The convoluted climax is somewhat saved - at least, for McCarthy devotees - because of the big role he plays in it. Josephson lounges on The Major's leather couch as everything is laid out for Peck, but starts getting fidgety once Kennedy pulls a gun. The weapon ends up knocked to the ground in a struggle and Josephson picks it up, at which point the outcome is literally in his hands. Does he shoot Peck or The Major? This is clearly the first actual decision Josephson has ever had to make, and McCarthy does a great job registering the unease in his expression: everything has been a game to him at this point, and now it's jarringly real.

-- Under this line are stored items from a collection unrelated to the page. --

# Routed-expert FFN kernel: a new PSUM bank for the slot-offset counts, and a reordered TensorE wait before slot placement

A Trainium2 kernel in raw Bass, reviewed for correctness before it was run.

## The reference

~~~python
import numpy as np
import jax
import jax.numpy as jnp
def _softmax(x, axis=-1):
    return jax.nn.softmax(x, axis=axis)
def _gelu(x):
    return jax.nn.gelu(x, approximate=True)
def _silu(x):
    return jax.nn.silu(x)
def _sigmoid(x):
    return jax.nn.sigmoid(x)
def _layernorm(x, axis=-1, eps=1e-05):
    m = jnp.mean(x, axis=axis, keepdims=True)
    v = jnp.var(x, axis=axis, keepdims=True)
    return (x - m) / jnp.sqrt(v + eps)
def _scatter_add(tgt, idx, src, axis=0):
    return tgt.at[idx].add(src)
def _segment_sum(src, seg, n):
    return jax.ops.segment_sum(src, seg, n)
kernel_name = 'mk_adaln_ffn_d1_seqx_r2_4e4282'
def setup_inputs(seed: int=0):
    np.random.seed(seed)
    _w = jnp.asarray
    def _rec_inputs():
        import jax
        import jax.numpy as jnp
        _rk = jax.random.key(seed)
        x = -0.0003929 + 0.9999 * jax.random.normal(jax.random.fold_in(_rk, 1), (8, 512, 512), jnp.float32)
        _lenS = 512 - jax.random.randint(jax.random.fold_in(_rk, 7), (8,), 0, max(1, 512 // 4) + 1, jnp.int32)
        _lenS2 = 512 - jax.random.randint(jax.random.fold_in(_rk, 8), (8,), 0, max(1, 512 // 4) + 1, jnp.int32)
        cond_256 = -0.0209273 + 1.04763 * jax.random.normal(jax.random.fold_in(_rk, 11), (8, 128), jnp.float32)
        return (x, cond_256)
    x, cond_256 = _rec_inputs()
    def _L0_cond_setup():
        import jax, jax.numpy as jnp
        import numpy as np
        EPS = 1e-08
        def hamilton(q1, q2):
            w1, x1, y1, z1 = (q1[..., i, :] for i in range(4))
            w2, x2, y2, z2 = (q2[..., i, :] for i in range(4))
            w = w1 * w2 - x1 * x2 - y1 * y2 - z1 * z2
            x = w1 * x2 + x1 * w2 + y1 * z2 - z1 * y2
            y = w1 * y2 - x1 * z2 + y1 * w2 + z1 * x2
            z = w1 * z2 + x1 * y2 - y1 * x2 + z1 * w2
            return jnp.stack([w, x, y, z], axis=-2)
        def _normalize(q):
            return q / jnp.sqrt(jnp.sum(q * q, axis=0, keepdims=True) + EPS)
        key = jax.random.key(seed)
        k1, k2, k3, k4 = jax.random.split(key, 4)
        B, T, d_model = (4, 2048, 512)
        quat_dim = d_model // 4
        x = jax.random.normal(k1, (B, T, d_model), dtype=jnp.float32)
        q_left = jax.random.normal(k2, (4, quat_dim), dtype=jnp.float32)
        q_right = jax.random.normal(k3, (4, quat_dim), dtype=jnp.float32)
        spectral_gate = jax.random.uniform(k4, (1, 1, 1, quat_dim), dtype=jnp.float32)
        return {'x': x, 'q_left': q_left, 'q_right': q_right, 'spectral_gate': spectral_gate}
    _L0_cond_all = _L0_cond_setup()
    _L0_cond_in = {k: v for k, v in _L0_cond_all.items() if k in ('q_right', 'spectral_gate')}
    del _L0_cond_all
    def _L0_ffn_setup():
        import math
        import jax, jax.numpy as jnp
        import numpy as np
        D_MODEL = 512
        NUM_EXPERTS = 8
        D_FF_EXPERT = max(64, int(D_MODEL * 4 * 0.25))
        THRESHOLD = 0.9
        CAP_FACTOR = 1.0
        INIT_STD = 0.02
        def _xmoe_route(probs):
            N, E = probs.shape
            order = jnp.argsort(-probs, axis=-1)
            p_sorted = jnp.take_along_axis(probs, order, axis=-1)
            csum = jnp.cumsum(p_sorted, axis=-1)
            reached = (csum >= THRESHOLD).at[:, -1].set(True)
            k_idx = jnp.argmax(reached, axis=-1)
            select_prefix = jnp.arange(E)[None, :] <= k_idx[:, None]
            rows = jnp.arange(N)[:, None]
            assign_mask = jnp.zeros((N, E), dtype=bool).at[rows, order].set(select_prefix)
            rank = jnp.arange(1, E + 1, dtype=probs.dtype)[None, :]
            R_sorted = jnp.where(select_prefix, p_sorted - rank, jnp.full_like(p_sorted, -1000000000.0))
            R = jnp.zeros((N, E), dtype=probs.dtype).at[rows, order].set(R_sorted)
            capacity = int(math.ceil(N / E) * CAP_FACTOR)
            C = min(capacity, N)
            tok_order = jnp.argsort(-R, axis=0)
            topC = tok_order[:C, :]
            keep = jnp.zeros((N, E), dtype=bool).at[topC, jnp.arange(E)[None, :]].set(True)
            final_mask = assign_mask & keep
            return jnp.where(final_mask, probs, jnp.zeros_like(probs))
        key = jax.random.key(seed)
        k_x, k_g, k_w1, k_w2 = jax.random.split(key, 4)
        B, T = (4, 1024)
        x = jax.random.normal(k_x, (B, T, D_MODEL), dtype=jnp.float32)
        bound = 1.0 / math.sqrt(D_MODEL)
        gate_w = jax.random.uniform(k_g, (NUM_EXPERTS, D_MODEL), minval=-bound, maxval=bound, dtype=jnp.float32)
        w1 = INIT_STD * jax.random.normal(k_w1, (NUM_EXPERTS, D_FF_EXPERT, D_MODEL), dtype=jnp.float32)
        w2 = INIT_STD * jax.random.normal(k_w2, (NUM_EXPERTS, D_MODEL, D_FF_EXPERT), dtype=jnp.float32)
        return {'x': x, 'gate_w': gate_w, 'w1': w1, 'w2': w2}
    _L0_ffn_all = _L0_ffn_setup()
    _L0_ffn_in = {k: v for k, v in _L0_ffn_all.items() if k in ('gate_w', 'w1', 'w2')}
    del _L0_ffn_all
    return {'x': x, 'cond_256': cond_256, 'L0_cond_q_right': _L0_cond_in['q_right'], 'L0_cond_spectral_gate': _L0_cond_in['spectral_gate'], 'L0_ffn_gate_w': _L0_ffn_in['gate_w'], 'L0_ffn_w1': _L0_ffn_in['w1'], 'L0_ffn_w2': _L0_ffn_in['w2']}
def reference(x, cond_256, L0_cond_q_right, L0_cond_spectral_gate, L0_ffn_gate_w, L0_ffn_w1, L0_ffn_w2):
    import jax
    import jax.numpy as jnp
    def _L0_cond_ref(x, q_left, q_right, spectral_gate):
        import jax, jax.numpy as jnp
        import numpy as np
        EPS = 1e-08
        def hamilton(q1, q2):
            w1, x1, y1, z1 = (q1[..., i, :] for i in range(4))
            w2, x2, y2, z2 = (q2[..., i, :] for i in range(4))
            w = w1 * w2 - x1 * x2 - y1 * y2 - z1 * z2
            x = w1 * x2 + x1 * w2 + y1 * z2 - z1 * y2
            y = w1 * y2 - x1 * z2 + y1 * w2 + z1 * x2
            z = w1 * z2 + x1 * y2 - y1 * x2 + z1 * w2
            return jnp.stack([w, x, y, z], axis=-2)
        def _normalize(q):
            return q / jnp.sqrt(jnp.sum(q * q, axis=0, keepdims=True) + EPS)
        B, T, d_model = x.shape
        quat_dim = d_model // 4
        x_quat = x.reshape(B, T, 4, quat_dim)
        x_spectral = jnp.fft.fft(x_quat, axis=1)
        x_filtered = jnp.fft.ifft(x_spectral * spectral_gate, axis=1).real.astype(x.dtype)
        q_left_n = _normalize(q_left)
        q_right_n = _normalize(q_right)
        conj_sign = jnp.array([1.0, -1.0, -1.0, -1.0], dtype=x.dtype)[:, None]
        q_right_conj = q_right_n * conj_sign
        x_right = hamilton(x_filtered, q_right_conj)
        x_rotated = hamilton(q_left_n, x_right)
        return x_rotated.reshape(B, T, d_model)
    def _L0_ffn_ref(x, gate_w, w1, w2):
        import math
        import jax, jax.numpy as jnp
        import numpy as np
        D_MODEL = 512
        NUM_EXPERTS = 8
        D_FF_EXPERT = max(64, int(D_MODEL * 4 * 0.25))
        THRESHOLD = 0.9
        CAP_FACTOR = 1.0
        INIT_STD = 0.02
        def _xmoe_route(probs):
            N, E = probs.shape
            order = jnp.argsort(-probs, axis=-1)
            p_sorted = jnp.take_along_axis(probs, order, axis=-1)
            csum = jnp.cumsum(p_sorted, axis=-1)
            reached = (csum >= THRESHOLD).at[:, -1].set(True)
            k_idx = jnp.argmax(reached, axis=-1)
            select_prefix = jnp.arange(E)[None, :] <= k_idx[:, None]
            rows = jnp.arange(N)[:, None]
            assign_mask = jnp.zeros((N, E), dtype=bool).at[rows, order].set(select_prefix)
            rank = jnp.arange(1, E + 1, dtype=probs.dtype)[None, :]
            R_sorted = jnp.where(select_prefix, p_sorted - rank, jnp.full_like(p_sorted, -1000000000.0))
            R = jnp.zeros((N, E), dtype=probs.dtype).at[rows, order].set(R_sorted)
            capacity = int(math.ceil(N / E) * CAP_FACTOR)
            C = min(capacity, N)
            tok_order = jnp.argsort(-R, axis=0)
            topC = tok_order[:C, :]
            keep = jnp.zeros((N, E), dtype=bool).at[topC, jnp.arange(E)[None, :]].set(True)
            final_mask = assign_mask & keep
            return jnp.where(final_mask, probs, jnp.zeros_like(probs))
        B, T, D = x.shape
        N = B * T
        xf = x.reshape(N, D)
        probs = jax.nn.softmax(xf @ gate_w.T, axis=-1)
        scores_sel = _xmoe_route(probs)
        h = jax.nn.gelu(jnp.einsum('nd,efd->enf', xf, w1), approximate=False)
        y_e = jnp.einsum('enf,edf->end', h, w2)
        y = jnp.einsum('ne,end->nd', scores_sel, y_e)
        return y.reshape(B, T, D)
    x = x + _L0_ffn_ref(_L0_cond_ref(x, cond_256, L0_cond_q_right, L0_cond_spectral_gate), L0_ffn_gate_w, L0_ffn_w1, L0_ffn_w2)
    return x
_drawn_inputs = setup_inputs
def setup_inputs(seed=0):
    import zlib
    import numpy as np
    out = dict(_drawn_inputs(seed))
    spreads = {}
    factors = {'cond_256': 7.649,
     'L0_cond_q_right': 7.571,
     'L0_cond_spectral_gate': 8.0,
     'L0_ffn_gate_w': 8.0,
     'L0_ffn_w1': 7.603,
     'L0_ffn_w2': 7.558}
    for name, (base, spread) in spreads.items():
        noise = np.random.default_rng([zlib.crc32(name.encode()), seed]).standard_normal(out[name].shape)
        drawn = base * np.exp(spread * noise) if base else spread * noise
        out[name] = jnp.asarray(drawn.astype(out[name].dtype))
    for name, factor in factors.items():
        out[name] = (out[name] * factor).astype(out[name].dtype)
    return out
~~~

The option to just sit back and go along with who's in charge is taken from him the second he became the one with the power. Amusingly, Peck manages to sway him to his side with some corporate sloganeering that makes him sound more like The Major: "Dammit, Josephson, commit! If you're not committed to anything, you're just taking up space!" This is exactly the method to sway a brown-nosing subordinate like Josephson, and Peck wins the day.

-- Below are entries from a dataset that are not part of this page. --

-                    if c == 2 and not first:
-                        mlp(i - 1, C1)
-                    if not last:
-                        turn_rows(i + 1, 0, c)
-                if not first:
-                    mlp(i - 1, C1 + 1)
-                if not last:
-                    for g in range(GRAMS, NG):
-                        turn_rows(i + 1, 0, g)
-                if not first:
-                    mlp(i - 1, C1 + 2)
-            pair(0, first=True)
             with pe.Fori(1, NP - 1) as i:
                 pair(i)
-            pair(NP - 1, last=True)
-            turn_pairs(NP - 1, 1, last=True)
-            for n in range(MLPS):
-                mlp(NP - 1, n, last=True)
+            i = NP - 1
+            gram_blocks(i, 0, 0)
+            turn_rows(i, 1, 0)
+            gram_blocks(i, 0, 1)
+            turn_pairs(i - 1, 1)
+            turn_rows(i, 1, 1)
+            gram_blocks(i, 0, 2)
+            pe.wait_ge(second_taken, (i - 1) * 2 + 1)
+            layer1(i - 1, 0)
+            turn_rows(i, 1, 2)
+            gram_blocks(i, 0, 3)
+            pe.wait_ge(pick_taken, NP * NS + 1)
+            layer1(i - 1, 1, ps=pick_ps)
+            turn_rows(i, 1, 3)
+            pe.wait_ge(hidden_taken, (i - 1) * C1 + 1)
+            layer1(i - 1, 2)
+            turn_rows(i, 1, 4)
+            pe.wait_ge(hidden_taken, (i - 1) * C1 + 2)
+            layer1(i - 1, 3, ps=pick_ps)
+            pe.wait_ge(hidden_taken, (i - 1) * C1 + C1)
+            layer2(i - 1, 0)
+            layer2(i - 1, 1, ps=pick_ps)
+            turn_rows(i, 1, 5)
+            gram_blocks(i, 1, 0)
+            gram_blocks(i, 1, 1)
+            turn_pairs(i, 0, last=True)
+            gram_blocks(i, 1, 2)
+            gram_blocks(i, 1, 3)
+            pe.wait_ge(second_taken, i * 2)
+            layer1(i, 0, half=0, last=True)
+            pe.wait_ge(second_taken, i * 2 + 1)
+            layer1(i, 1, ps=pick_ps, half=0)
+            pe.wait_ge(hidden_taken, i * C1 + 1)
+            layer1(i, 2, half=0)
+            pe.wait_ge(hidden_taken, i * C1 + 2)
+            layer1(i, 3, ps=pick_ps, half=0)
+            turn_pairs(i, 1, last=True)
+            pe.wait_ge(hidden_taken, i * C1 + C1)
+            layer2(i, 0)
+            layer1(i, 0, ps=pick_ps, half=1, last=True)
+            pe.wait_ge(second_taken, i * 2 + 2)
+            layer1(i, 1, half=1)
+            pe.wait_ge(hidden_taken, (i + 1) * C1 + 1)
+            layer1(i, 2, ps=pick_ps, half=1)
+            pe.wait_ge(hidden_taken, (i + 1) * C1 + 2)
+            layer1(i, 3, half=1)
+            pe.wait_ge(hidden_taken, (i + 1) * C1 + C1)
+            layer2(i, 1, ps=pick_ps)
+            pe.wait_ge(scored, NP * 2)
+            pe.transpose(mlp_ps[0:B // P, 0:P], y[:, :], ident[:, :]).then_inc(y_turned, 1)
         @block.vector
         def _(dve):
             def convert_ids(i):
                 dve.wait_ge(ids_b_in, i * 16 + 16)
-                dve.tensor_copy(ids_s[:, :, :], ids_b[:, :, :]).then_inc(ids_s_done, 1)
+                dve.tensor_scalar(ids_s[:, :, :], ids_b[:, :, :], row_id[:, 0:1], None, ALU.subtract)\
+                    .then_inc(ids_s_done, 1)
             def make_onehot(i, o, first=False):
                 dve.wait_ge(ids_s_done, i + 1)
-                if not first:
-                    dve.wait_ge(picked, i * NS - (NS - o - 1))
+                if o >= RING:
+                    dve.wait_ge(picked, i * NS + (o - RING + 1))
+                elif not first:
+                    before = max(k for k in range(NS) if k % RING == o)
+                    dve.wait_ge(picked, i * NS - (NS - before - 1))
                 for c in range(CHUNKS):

The script was written by Peter Stone, who penned Charade and The Taking of Pelham 123, from a Howard Fast novel called Fallen Angel. I hate having to keep bringing up Dmytryk's political background on this site, but I would be curious to know what Fast - who spent three months in prison after refusing to name names to the House Committee on Un-American Activities - thought of the director, famous as the member of the Hollywood Ten who ultimately cracked and decided to sell out his friends and co-workers after all. (Incidentally, Dmytryk was the director of Raintree Country, the film Montgomery Clift was starring in when he got into the famous car accident witnessed by McCarthy.) Like Charade, Mirage is a movie that constantly feels like it's functioning on a higher level even when it's not: stylish and smart, it still can't quite figure out how to make any sense whatsoever. Dmytryk does a good job balancing the normal and the surreal, contrasting disjointed memory to the familiar geography of several great New York locations, but isn't able to maintain the genuinely disorienting tone of the first reel.

The film was remade a mere three years later as Jigsaw, in which Bradford Dillman's memory loss is the result of an LSD trip after the McCarthy character, played by Pat Hingle, slips acid into his coffee. Hingle freaks Dillman out during his flashback by talking to him in a baby voice. I'd like to see somebody put that - and Nightmare, while you're at it - out on dvd.

* She and McCarthy both turned up in the Larry Cohen-created series The Invaders.